Data records
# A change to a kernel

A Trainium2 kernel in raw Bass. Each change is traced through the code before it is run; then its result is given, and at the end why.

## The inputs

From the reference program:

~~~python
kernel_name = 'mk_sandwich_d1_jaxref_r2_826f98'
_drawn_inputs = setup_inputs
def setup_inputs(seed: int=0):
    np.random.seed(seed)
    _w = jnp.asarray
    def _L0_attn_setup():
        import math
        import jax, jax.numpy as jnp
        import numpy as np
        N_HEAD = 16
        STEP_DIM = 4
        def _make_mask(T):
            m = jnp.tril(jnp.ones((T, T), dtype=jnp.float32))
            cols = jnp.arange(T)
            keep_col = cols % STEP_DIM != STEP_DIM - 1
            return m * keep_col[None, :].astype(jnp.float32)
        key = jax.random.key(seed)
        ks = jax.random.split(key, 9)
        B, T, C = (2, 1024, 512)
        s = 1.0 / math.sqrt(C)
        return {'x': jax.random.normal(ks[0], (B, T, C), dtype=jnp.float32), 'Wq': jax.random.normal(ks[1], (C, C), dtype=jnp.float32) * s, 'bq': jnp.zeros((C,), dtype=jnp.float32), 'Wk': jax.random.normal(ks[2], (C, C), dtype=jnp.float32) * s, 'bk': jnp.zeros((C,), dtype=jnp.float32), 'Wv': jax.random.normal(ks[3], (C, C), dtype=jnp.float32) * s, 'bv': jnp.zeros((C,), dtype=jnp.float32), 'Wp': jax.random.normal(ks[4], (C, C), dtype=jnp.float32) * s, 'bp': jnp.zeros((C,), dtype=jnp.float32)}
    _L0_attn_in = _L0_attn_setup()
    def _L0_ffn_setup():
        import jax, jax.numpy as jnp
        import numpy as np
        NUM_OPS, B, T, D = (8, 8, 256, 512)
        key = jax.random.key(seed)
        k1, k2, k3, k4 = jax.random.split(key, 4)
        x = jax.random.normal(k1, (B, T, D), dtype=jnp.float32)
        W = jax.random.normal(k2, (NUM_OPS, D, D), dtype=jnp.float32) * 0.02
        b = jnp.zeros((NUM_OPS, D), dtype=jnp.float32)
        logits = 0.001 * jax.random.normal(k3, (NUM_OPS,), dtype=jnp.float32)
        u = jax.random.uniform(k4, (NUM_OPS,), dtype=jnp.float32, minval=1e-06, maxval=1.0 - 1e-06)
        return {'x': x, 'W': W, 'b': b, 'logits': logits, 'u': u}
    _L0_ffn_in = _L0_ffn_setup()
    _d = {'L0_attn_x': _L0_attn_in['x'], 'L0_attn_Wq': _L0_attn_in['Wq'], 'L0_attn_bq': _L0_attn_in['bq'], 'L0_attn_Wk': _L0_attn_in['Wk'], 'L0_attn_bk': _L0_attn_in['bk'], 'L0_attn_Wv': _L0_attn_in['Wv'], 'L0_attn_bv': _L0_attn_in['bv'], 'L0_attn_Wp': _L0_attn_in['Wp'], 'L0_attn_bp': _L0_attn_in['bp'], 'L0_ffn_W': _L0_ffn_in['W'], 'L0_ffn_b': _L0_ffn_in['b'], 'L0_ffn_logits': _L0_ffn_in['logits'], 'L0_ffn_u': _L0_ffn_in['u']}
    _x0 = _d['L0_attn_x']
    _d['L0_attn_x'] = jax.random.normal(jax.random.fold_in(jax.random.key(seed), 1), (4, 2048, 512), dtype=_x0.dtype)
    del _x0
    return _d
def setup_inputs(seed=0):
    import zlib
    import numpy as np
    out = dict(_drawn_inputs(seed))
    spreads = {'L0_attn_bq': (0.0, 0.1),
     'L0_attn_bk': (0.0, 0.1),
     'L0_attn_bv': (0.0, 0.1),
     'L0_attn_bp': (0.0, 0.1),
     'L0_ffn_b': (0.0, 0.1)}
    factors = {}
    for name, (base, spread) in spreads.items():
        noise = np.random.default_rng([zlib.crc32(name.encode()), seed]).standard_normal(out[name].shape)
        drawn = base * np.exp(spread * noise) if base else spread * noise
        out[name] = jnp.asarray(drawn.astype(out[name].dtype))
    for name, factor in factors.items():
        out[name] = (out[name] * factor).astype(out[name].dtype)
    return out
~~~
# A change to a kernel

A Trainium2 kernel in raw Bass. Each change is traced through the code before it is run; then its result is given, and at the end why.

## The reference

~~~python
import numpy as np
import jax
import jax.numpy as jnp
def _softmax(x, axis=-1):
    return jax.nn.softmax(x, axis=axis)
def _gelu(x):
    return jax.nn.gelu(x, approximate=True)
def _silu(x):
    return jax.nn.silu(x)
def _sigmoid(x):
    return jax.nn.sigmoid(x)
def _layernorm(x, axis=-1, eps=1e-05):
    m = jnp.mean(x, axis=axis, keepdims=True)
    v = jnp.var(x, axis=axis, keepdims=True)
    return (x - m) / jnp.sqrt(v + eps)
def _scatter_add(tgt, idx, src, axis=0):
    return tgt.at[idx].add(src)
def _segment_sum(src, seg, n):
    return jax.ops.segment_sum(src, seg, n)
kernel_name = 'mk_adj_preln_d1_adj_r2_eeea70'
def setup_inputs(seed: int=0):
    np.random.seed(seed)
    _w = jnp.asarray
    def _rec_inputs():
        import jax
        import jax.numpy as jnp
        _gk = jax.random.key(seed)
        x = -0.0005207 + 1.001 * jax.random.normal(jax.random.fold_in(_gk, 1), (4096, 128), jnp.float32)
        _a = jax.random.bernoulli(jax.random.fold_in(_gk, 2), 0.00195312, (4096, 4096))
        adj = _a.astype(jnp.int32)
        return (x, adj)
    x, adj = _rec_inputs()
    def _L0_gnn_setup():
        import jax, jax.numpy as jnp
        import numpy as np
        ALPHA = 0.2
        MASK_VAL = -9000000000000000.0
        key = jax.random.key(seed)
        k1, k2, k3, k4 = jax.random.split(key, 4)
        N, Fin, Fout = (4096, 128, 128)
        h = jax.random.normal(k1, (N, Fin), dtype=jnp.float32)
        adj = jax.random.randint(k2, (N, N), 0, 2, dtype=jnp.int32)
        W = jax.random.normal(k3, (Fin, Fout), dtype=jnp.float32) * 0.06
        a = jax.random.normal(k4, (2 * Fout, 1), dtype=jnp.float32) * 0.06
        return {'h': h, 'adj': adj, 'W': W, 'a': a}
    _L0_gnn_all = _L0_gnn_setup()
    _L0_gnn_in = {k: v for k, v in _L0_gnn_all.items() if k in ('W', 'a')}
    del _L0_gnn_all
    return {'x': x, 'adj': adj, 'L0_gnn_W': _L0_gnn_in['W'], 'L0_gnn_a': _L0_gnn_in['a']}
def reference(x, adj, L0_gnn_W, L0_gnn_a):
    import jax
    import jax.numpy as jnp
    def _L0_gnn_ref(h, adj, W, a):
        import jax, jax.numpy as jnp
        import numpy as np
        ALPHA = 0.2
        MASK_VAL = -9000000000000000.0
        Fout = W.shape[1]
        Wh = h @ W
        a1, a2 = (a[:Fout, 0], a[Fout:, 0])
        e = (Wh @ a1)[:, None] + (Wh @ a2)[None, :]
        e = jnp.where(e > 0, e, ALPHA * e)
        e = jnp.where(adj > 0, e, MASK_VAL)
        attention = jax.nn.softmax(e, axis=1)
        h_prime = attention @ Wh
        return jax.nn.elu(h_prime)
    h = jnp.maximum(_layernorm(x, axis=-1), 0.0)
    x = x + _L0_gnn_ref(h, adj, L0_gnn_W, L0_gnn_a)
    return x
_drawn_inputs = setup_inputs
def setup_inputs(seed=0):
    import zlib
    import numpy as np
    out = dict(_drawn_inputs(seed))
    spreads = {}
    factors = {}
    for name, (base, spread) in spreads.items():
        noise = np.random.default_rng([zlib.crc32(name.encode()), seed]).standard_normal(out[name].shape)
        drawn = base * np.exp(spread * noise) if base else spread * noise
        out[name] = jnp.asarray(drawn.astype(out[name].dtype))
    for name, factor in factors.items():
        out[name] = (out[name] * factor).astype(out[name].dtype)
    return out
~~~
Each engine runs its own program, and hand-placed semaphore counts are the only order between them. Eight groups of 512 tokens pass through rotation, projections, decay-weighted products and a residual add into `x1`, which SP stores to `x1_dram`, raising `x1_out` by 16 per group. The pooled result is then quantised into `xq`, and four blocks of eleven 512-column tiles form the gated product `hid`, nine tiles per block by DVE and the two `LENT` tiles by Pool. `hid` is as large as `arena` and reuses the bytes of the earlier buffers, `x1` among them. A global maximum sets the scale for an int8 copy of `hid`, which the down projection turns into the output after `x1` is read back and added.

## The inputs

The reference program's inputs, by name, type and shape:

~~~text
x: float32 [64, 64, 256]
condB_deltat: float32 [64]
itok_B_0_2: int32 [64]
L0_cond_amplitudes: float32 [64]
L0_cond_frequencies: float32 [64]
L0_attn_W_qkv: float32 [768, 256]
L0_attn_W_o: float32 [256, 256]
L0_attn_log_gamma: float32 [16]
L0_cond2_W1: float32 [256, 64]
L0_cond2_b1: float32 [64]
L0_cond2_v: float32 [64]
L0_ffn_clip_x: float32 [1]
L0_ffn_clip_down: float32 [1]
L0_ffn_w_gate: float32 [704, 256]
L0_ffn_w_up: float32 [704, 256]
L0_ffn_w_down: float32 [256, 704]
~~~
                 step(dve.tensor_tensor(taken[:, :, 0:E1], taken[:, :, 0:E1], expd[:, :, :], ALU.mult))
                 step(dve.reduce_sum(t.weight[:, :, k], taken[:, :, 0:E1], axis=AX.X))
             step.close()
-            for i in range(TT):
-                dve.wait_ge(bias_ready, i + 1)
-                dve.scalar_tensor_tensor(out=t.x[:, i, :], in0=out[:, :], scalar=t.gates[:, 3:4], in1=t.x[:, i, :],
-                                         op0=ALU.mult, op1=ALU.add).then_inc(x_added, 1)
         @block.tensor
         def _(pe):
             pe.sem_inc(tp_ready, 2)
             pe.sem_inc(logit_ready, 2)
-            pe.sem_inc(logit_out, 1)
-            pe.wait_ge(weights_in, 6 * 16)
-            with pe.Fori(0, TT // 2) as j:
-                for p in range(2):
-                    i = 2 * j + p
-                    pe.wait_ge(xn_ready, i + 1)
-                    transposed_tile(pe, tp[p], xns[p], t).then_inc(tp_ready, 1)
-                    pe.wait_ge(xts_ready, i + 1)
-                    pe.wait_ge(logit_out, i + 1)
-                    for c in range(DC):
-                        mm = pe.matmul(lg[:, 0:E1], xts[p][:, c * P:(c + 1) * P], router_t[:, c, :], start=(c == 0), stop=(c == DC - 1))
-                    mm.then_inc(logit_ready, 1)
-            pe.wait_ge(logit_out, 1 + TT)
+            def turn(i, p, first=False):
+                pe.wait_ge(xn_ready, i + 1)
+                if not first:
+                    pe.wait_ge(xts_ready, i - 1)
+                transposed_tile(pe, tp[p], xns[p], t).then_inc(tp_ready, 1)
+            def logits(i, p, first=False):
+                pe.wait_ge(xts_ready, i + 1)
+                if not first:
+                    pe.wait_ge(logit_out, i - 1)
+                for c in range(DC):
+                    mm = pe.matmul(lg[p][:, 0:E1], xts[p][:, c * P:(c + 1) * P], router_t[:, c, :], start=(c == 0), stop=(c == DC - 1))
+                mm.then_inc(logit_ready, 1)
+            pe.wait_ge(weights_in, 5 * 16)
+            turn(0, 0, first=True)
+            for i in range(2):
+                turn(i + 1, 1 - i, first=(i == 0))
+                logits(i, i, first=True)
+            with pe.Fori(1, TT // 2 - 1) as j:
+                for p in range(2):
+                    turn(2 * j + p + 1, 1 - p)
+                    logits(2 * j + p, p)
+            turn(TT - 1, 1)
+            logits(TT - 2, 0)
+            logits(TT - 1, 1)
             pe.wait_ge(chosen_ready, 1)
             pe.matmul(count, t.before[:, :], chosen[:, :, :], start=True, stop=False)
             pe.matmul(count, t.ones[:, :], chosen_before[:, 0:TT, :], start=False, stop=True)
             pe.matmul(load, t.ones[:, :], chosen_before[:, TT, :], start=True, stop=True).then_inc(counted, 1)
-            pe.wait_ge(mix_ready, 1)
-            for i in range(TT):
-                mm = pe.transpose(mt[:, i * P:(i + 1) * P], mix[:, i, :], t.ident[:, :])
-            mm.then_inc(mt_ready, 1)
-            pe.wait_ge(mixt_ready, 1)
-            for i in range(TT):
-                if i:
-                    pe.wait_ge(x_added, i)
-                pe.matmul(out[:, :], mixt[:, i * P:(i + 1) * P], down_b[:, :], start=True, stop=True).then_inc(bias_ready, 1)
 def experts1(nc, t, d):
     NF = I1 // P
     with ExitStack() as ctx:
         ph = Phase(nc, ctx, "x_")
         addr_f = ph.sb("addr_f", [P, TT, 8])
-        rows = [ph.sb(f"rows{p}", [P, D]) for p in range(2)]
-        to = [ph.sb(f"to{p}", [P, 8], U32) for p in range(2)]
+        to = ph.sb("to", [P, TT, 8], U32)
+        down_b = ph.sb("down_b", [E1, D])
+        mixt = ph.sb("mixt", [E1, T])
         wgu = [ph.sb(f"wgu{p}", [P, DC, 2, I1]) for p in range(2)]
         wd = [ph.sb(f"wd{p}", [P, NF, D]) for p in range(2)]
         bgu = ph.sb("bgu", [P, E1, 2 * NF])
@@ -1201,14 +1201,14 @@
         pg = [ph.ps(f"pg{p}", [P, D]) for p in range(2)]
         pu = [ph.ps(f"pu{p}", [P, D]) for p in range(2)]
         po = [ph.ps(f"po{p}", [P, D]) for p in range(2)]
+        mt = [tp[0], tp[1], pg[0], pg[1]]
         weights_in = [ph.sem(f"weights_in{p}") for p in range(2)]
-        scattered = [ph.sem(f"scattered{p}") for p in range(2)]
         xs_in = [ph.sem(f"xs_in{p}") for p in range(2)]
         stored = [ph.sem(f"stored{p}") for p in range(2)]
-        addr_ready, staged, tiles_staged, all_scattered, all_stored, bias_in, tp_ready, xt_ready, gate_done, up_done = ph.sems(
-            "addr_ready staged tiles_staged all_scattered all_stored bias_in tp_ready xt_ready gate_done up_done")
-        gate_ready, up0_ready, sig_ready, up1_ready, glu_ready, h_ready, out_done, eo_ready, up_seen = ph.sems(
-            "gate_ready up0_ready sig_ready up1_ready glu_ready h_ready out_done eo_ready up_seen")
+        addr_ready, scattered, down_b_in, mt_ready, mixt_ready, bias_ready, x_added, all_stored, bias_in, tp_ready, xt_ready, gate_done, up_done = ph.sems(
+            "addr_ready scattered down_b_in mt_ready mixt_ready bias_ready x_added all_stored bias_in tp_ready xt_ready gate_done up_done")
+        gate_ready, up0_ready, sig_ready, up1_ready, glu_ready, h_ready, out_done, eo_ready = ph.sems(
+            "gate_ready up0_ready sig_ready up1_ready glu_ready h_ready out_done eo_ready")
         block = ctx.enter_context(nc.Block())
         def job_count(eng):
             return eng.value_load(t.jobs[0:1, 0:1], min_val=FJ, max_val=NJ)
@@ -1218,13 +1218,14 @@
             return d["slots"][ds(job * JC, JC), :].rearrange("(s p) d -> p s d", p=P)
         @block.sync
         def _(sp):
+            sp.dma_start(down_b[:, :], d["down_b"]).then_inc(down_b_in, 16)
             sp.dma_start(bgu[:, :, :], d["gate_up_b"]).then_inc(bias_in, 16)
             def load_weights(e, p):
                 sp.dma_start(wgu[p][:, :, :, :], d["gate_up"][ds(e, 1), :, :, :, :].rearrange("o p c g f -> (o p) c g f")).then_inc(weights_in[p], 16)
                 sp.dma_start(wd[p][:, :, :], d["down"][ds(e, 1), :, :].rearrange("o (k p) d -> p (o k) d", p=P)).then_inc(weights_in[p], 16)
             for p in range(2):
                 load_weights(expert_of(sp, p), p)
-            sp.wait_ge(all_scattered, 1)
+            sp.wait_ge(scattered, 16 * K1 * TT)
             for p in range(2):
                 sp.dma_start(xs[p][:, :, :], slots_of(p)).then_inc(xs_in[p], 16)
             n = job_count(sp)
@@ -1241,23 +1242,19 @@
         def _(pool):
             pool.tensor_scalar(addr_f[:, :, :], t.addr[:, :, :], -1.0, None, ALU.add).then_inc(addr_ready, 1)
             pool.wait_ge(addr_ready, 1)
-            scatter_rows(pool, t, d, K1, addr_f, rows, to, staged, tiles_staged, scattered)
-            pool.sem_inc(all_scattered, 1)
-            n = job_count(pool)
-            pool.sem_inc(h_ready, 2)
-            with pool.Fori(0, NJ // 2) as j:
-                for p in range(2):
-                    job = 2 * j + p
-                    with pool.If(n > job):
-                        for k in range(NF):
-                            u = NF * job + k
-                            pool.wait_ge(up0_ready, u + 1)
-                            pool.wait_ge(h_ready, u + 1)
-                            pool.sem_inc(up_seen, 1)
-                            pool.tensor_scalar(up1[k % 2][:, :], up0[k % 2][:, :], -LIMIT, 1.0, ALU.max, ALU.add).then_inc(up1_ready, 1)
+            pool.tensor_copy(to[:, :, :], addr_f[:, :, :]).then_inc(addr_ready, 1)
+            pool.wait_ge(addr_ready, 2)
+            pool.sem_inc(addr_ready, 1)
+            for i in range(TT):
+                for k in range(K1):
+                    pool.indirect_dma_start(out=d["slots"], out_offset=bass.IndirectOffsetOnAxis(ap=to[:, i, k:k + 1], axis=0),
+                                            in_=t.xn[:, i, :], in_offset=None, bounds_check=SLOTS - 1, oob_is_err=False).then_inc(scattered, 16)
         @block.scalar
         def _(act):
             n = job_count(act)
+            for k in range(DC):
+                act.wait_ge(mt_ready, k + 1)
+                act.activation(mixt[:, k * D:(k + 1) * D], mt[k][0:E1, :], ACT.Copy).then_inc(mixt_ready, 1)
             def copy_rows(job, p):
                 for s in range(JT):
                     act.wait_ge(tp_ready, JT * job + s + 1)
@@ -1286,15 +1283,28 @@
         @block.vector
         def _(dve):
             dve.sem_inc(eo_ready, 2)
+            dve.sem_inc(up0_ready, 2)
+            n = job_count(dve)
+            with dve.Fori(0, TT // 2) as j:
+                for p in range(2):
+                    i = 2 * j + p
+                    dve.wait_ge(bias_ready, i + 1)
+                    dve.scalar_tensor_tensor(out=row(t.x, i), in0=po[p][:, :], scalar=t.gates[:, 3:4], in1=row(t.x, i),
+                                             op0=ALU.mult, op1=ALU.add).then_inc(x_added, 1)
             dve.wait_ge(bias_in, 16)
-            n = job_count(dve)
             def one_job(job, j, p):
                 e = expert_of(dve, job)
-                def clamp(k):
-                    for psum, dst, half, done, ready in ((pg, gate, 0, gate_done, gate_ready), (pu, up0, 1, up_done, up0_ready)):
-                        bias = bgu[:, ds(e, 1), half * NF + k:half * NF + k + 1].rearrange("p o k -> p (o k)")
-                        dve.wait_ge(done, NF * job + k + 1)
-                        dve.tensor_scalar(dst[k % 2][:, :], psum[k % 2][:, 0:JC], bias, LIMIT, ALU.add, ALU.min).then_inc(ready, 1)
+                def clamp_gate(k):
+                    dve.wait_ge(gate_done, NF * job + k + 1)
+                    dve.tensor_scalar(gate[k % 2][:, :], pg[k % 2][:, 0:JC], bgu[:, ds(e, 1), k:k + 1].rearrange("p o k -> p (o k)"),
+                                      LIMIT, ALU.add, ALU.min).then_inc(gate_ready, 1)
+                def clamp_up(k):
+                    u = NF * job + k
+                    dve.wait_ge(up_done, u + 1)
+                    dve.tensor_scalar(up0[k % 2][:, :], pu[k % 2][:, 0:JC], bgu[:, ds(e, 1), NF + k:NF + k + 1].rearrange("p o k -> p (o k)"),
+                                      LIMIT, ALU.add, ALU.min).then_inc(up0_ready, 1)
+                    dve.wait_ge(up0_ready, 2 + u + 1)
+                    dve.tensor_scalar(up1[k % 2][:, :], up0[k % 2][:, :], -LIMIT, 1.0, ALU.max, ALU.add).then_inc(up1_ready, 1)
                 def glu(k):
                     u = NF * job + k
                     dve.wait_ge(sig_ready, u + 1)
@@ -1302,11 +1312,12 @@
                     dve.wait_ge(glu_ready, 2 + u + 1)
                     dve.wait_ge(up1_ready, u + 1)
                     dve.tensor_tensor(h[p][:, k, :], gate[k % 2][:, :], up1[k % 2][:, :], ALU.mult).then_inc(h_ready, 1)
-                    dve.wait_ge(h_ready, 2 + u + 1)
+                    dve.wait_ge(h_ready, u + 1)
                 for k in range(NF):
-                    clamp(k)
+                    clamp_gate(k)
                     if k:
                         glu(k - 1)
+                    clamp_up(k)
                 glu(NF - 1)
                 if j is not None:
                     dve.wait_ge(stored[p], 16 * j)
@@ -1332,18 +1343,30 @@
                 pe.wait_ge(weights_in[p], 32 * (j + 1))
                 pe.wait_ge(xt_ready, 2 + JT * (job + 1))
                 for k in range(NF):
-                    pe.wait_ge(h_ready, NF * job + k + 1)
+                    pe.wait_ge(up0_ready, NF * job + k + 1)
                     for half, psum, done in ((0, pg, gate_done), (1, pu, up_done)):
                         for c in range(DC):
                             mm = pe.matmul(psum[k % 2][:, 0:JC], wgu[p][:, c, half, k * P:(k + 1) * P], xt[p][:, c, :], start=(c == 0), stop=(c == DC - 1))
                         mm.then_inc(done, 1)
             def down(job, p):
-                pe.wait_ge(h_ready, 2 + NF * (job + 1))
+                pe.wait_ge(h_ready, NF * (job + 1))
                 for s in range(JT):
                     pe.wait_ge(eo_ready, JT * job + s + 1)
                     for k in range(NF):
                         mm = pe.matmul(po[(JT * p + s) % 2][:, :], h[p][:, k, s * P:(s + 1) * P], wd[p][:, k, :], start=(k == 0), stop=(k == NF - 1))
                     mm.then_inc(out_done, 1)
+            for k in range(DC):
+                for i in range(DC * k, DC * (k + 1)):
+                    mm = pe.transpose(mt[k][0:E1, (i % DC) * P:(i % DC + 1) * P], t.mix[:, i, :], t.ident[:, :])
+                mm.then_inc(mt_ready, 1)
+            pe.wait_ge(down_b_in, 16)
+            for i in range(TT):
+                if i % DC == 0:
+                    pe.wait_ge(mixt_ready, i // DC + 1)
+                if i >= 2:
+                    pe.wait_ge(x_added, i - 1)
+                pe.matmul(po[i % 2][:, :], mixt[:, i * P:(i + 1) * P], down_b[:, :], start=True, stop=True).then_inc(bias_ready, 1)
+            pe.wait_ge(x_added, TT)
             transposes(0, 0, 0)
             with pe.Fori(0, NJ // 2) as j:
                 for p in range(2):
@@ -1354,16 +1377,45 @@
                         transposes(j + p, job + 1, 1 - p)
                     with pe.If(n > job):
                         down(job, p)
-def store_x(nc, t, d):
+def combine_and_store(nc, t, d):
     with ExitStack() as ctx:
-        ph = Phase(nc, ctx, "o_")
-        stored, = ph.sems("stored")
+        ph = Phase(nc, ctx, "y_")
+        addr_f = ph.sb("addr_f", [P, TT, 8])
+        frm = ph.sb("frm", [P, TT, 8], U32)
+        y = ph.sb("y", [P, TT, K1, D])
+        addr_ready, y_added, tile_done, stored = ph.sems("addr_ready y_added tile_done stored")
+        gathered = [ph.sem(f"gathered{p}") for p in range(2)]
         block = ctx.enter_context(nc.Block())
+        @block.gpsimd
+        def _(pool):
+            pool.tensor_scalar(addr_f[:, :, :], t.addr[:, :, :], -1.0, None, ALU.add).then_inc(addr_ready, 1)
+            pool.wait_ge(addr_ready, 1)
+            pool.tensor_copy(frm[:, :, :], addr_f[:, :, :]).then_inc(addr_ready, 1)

Task statement: Copy out exactly the lines between the line with "TT, K1, D])" and the last line of the entries, counting both of those lines.

Answer to the problem:
+        y = ph.sb("y", [P, TT, K1, D])
+        addr_ready, y_added, tile_done, stored = ph.sems("addr_ready y_added tile_done stored")
+        gathered = [ph.sem(f"gathered{p}") for p in range(2)]
         block = ctx.enter_context(nc.Block())
+        @block.gpsimd
+        def _(pool):
+            pool.tensor_scalar(addr_f[:, :, :], t.addr[:, :, :], -1.0, None, ALU.add).then_inc(addr_ready, 1)
+            pool.wait_ge(addr_ready, 1)
+            pool.tensor_copy(frm[:, :, :], addr_f[:, :, :]).then_inc(addr_ready, 1)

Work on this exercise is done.